I congratulate you for the remarkable, courageous and truthful life you have led. In freeing yourself, your body and your spirit through your quest to know yourself and love yourself as you see fit, you are an example to us all.

Maria, South Australia

October 28, 1998
Reader review:

Betty Dodson's book changed my life. I know this sounds very corny, but Betty's book was truly a life-changing experience for me. A woman at the age of 48, I had never experienced orgasm and was on a downward track sexually in my marriage. I devoured Betty's book, appreciating her complete candor and honesty about sex. I finally realized that sexual satisfaction and ecstacy are everyone's birthright, including me.
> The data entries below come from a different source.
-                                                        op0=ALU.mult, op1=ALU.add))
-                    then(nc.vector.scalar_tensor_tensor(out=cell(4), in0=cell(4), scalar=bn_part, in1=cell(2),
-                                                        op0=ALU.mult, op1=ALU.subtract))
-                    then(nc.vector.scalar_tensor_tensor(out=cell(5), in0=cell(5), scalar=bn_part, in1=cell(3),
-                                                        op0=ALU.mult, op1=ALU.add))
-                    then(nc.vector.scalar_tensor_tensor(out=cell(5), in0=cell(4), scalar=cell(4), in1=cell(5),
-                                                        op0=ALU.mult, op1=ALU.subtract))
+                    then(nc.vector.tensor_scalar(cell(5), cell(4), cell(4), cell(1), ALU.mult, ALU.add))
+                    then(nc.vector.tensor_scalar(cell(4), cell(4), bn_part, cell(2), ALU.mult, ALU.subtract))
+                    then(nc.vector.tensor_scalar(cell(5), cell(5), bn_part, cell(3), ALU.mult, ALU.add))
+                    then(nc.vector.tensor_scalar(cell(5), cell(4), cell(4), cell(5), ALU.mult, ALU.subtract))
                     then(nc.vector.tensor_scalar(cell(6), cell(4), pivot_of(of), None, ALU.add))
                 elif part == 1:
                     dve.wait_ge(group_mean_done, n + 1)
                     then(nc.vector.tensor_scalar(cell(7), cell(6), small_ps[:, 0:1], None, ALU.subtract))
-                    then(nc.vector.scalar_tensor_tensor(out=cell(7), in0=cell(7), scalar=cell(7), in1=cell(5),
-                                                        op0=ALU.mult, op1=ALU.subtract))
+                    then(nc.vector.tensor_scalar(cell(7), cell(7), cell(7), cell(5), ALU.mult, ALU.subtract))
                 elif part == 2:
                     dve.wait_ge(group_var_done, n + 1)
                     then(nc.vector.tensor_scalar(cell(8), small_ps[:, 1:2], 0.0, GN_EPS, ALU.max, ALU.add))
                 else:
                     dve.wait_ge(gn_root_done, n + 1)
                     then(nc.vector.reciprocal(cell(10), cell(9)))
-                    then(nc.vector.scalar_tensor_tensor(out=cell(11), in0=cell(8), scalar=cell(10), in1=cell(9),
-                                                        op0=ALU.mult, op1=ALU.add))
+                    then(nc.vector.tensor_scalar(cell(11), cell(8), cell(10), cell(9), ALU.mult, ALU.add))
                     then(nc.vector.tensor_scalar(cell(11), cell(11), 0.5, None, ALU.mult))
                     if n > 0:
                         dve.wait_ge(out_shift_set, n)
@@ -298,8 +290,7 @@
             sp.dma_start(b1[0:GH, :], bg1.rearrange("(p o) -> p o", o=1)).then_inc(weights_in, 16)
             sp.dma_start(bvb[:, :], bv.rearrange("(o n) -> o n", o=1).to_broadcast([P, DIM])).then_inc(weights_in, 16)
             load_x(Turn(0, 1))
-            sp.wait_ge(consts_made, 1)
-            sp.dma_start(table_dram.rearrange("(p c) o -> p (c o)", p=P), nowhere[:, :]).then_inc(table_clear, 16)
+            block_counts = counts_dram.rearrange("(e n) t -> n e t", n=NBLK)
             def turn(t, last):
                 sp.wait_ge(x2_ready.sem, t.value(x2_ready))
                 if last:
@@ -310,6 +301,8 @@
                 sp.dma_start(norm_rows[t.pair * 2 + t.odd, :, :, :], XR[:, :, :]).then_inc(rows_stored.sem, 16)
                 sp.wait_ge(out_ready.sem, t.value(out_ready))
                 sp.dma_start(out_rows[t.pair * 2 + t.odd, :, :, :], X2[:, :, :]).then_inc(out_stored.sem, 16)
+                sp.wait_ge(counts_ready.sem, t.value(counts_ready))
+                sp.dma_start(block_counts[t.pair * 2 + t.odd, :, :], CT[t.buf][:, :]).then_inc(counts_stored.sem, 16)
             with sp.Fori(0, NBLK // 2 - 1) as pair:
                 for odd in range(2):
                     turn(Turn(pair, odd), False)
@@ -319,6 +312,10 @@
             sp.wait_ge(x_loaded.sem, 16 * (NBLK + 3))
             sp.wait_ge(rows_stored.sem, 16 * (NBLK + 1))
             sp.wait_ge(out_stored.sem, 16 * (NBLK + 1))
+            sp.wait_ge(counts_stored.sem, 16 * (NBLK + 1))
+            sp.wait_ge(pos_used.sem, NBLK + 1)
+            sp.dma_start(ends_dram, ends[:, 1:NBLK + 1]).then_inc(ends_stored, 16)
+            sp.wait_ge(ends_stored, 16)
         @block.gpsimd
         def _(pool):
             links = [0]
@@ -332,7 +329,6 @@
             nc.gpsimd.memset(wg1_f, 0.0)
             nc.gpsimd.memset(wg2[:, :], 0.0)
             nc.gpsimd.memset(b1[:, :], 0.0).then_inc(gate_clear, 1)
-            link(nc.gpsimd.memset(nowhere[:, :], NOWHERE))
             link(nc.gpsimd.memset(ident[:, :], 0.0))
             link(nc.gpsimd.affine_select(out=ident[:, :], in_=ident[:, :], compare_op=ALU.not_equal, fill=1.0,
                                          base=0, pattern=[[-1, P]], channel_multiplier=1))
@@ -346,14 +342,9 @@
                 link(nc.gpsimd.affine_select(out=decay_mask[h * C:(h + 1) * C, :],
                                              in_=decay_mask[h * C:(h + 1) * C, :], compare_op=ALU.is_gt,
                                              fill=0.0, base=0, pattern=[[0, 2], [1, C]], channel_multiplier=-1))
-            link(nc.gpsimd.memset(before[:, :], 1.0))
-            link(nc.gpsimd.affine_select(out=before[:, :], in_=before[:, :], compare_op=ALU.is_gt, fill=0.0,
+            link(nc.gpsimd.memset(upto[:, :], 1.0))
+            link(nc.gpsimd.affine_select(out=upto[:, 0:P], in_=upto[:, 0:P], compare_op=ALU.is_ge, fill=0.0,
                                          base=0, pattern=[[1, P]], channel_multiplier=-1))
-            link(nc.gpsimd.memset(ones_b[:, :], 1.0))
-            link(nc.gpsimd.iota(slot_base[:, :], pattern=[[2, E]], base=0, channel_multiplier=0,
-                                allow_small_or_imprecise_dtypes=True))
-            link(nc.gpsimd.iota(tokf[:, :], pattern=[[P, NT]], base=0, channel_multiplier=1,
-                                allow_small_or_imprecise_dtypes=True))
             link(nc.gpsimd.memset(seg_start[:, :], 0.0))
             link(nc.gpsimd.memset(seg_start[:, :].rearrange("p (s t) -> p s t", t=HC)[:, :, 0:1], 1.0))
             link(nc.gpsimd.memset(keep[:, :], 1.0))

A year after reading Sex for One, The Joy of Selfloving, I have lost 20 pounds, am feeling like a teenager with my husband, and can finally say "I love myself!" Thank you, Betty.

San Jose, CA

July 13, 1998
Reader review:

Sex for One, The Joy of Selfloving is truly mind-expanding. Dodson's book stands out in a field clogged with sex manuals which overstress partnered sex. It is difficult to be a good lover to a partner without an intimate understanding of one's own desires, likes, dislikes, gray areas, fantasies, and physiologies. As a sex educator, I highly recommend this text.